En 1908, le parlement belge, qui avait soutenu par des crédits et par l'envoi de troupes l'entreprise de colonisation du roi des Belges, accepte le transfert du Congo à la Belgique à la suite notamment de certaines critiques de la presse anglo-saxonne concernant la gestion des représentants du roi au Congo. Léopold II, roi des Belges, cède l’EIC à la Belgique, qui administre la colonie sous le nom de Congo belge jusqu'à son indépendance. Au moment de l'indépendance du pays, le roi des Belges se rendit en personne à Léopoldville (future Kinshasa) pour assister aux cérémonies consacrant la fin de l'union coloniale entre la Belgique et le Congo, et marquant la naissance sur la scène internationale de ce nouvel État francophone (langue officielle) d'Afrique.

Défis

La république démocratique du Congo est l’un des pays les plus pauvres du monde, une grande partie de sa population vit en dessous du seuil de pauvreté et fait face à des inégalités très marquées malgré ses multiples et diverses richesses. Cette situation s'explique surtout par les différents conflits aux effets dévastateurs qu'a connus le pays, qui reste dépendant de l'aide internationale. L'indice de développement humain de la république démocratique du Congo est extrêmement bas. Les violations des droits de l'homme, résultat des conflits armés, en particulier des enfants et des femmes, ont des répercussions très profondes au sein des populations. La pauvreté se manifeste aussi par la malnutrition qui touche plus des femmes et des enfants.
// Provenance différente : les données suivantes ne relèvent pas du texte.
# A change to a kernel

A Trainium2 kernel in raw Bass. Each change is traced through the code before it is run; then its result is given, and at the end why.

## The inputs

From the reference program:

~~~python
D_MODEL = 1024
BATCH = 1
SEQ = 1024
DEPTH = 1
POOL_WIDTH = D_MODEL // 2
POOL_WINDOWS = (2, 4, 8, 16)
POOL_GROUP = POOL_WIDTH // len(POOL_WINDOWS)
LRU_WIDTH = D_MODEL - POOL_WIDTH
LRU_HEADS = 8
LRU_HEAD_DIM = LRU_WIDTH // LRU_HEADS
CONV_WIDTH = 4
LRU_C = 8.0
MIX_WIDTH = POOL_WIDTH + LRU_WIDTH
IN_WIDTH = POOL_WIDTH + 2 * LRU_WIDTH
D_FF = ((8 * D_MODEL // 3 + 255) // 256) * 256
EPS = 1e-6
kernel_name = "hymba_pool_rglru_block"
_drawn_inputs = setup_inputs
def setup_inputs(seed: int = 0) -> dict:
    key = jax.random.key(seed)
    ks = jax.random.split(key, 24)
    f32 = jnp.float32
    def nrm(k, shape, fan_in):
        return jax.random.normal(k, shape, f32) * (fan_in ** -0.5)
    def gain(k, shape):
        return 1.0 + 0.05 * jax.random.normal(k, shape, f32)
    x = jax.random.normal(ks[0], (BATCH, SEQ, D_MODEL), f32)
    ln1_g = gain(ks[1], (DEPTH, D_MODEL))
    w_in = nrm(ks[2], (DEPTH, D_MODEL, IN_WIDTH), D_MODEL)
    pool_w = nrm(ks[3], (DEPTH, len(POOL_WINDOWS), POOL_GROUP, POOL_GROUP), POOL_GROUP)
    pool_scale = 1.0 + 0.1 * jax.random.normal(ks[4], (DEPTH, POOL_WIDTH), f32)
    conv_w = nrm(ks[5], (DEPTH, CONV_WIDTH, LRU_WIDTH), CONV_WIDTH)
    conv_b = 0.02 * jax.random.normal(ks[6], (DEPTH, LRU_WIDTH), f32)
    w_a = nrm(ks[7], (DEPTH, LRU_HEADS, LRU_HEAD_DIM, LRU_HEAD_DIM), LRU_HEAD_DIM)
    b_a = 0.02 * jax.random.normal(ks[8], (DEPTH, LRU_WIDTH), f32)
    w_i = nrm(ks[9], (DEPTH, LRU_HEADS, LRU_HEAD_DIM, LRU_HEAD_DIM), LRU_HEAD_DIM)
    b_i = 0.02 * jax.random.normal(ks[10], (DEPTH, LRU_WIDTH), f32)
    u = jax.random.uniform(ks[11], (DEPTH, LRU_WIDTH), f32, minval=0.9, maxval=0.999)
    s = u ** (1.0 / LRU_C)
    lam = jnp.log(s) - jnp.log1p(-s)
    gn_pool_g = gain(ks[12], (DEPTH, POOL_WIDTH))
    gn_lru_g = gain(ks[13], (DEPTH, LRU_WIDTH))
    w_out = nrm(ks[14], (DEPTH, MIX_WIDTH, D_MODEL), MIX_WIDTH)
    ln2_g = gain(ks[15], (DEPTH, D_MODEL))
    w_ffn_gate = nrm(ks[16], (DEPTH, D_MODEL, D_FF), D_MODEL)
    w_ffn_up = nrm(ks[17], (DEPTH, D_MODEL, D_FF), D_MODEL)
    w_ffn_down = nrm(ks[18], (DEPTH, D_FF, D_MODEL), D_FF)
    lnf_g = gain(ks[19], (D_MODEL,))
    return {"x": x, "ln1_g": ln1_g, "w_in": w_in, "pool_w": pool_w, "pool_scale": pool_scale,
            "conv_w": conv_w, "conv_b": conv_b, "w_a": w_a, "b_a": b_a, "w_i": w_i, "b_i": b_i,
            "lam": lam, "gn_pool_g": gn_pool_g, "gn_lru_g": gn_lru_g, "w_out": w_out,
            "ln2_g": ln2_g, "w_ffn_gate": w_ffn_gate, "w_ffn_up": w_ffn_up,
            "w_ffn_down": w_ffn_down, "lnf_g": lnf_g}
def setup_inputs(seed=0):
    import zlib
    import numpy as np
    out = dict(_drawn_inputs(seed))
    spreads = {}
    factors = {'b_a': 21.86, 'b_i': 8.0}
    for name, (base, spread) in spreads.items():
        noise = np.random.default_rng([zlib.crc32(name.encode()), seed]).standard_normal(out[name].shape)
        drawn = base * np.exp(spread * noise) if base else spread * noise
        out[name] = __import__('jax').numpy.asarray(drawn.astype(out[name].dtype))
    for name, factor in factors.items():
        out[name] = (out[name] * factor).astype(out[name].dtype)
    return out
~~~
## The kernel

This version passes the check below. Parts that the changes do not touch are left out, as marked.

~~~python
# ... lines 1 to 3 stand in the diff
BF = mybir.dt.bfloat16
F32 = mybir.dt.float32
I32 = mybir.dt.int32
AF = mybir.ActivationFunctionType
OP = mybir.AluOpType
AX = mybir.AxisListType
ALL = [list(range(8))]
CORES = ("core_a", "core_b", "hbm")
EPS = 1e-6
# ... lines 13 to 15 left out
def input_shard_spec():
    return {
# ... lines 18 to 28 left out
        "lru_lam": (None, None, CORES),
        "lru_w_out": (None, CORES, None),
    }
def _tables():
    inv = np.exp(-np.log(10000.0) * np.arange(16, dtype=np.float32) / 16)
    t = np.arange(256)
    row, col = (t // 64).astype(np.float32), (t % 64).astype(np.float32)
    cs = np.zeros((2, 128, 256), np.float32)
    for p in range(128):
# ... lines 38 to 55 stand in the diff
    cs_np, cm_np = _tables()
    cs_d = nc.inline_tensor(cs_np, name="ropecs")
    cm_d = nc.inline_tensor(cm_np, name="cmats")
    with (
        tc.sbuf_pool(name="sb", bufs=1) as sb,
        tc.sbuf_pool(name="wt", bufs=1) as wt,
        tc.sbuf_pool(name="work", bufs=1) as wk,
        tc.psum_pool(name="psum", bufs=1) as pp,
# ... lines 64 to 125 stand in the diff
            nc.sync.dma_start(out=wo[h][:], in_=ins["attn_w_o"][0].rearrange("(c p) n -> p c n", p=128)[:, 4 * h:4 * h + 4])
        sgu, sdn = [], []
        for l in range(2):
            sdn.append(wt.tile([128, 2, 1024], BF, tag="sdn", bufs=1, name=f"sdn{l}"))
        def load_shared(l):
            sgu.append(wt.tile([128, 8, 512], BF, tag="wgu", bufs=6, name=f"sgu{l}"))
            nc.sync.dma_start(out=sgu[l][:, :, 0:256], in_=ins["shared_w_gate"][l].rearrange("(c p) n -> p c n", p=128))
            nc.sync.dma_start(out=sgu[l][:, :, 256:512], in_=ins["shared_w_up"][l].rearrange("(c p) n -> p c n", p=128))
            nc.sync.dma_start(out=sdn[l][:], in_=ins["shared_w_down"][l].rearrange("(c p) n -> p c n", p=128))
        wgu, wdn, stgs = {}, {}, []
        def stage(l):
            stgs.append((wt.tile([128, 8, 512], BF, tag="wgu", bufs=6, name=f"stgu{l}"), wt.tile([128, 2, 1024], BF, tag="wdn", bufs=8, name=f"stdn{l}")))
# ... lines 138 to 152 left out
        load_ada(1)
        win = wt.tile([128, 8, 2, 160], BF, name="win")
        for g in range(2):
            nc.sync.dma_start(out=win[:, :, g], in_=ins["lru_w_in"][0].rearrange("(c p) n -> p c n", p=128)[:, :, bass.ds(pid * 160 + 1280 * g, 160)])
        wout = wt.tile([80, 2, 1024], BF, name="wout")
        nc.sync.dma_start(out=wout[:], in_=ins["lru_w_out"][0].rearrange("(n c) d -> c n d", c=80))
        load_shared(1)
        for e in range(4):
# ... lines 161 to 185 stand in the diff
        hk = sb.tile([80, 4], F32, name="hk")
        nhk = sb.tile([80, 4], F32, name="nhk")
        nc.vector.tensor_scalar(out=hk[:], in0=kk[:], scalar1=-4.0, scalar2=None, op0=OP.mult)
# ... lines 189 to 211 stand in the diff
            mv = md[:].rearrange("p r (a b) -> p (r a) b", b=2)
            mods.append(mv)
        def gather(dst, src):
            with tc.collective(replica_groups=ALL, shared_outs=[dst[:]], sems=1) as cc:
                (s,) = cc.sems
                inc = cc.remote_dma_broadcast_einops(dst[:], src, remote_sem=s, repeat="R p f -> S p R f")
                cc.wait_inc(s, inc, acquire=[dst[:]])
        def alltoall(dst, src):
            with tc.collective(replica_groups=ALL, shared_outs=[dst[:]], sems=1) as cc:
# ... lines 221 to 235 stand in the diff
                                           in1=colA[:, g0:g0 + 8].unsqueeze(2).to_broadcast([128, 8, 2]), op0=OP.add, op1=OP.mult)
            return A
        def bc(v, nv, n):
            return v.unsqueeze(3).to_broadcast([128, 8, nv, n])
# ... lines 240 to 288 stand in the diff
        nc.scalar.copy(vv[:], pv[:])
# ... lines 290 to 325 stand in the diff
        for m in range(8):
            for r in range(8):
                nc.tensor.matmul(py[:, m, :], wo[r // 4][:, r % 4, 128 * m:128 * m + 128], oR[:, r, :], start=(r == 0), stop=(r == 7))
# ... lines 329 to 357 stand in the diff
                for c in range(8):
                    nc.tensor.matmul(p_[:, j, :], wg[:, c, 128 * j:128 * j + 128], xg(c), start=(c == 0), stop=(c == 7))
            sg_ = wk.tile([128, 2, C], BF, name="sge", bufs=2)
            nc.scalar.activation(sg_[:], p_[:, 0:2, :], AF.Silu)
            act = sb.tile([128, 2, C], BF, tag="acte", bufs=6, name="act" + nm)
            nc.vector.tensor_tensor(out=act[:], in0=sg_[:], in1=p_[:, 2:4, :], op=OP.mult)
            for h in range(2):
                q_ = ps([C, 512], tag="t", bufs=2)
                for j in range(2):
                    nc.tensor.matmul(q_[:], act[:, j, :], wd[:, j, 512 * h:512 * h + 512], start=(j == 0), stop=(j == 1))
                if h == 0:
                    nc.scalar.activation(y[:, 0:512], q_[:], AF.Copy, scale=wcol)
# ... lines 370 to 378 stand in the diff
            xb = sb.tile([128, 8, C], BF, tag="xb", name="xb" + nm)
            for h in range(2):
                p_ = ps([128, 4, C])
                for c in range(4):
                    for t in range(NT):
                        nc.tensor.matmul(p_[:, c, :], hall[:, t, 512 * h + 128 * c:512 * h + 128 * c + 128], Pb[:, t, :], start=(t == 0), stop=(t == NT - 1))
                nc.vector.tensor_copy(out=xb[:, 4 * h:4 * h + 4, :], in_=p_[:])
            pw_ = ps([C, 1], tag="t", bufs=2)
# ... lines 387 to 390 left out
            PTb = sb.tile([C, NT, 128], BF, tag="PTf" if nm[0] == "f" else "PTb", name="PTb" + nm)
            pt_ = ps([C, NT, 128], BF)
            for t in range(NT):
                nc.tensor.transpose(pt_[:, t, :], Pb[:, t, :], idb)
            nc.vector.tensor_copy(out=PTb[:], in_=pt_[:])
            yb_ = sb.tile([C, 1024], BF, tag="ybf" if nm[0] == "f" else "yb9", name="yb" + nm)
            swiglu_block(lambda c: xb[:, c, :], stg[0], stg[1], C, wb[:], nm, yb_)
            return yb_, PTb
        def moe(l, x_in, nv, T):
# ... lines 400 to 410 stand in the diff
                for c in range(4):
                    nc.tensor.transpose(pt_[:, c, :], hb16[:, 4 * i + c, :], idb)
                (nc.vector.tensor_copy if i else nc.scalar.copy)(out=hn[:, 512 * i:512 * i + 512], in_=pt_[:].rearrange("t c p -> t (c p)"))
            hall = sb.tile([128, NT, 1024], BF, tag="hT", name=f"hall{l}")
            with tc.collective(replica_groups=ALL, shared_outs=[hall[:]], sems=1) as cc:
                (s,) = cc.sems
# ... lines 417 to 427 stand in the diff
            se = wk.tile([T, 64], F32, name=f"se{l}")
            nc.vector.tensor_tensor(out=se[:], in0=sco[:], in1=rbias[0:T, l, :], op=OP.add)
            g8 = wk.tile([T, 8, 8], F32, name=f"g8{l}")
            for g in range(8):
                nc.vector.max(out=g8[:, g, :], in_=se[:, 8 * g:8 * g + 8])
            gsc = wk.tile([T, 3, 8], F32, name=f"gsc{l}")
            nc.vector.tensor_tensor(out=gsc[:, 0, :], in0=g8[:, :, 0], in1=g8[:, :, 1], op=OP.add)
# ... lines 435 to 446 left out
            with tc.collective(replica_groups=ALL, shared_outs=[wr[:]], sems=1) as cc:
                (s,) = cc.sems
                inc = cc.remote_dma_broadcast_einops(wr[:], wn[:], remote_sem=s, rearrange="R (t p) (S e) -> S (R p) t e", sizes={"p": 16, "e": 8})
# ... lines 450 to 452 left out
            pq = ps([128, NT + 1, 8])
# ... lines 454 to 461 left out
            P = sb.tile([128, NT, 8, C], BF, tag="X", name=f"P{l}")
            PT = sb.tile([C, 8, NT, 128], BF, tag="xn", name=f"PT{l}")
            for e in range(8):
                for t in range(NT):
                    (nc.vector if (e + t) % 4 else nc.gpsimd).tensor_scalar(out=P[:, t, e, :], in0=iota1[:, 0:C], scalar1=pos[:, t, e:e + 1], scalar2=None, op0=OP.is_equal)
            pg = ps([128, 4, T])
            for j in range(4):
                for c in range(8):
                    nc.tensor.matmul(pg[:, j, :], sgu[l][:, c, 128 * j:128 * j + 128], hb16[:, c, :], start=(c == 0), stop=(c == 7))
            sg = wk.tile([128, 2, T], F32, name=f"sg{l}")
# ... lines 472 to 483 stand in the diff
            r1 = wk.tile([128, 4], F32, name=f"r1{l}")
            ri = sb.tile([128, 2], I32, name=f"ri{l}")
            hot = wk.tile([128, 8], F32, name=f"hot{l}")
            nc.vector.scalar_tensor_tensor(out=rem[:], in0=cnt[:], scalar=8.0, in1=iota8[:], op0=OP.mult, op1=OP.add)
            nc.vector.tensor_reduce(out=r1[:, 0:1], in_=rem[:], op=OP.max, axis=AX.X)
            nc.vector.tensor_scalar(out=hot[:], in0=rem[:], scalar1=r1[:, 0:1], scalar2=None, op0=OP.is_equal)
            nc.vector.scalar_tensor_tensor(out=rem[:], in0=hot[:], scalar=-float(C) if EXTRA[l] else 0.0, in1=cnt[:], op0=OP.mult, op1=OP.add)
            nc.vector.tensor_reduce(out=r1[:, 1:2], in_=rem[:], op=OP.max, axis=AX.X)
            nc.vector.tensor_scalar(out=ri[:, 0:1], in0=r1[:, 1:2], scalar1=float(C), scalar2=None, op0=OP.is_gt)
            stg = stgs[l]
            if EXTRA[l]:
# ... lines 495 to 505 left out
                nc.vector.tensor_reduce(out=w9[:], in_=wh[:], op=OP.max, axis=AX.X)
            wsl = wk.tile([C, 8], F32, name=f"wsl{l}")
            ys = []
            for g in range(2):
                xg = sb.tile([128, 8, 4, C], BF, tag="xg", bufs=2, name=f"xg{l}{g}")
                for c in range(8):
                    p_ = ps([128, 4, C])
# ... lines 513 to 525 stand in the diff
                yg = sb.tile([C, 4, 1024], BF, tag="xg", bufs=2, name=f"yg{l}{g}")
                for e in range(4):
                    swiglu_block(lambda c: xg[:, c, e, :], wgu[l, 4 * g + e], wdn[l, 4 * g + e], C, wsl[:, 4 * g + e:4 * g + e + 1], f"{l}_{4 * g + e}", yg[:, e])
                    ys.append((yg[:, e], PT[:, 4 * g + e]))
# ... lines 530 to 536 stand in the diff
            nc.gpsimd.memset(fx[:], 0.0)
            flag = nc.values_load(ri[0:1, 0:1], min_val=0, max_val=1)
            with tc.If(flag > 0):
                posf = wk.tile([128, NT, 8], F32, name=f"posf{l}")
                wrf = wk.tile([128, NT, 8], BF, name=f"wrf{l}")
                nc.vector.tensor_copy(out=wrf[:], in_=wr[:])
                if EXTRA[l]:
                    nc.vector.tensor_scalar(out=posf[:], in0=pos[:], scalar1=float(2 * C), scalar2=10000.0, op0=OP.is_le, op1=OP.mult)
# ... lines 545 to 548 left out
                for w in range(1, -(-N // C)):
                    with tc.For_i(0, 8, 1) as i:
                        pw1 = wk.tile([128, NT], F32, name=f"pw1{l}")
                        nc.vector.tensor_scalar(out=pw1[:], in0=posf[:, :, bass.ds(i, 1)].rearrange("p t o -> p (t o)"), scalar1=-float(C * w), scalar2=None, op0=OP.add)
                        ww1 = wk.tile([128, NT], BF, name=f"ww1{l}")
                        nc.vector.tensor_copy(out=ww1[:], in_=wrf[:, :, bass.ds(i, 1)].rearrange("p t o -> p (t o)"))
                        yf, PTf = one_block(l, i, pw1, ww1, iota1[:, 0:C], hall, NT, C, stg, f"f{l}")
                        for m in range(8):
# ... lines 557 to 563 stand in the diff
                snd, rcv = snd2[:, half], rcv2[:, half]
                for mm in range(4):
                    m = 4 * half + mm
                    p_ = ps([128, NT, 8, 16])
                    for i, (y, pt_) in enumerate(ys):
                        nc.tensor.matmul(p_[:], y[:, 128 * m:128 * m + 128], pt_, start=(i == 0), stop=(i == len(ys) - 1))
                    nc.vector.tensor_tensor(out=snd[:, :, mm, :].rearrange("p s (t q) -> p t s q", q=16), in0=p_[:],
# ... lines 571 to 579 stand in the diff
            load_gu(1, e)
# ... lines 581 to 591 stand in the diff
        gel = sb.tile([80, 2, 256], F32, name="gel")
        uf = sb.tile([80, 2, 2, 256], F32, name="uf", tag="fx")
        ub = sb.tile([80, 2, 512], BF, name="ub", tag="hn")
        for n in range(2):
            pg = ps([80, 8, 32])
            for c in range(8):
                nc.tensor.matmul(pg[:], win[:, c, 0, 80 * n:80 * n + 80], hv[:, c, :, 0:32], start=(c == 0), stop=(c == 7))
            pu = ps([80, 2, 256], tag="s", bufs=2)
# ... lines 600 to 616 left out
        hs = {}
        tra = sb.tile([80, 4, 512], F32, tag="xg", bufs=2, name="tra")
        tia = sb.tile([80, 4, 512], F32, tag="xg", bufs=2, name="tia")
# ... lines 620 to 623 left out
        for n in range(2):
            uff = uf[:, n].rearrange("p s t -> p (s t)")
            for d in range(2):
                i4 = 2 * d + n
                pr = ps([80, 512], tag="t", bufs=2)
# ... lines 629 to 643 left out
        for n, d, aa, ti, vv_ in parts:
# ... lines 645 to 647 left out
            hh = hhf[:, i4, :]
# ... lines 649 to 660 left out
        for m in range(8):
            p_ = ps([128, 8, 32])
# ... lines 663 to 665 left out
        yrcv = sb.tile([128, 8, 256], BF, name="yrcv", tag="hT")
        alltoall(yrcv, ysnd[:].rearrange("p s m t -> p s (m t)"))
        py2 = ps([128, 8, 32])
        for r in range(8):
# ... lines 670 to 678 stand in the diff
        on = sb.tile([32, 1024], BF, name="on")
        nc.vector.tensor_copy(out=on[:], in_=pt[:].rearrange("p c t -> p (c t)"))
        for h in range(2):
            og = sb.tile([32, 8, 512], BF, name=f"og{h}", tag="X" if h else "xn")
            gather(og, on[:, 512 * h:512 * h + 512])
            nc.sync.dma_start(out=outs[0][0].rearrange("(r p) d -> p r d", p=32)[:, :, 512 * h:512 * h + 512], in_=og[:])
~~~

Cette situation a engendré d’une part la formation de nombreux groupes vulnérables (réfugiés, orphelins, enfants déscolarisés, enfants dans la rue, enfants soldats) qui manquent de soins et de nourriture et d’autre part elle a gangréné la société congolaise qui est caractérisée aujourd’hui par la corruption, l’absence de la classe moyenne, une économie extravertie et autres maux.

La date du 30 juin reste une occasion pour tout congolais de réfléchir sur l’histoire et l’avenir de ce cher et beau pays.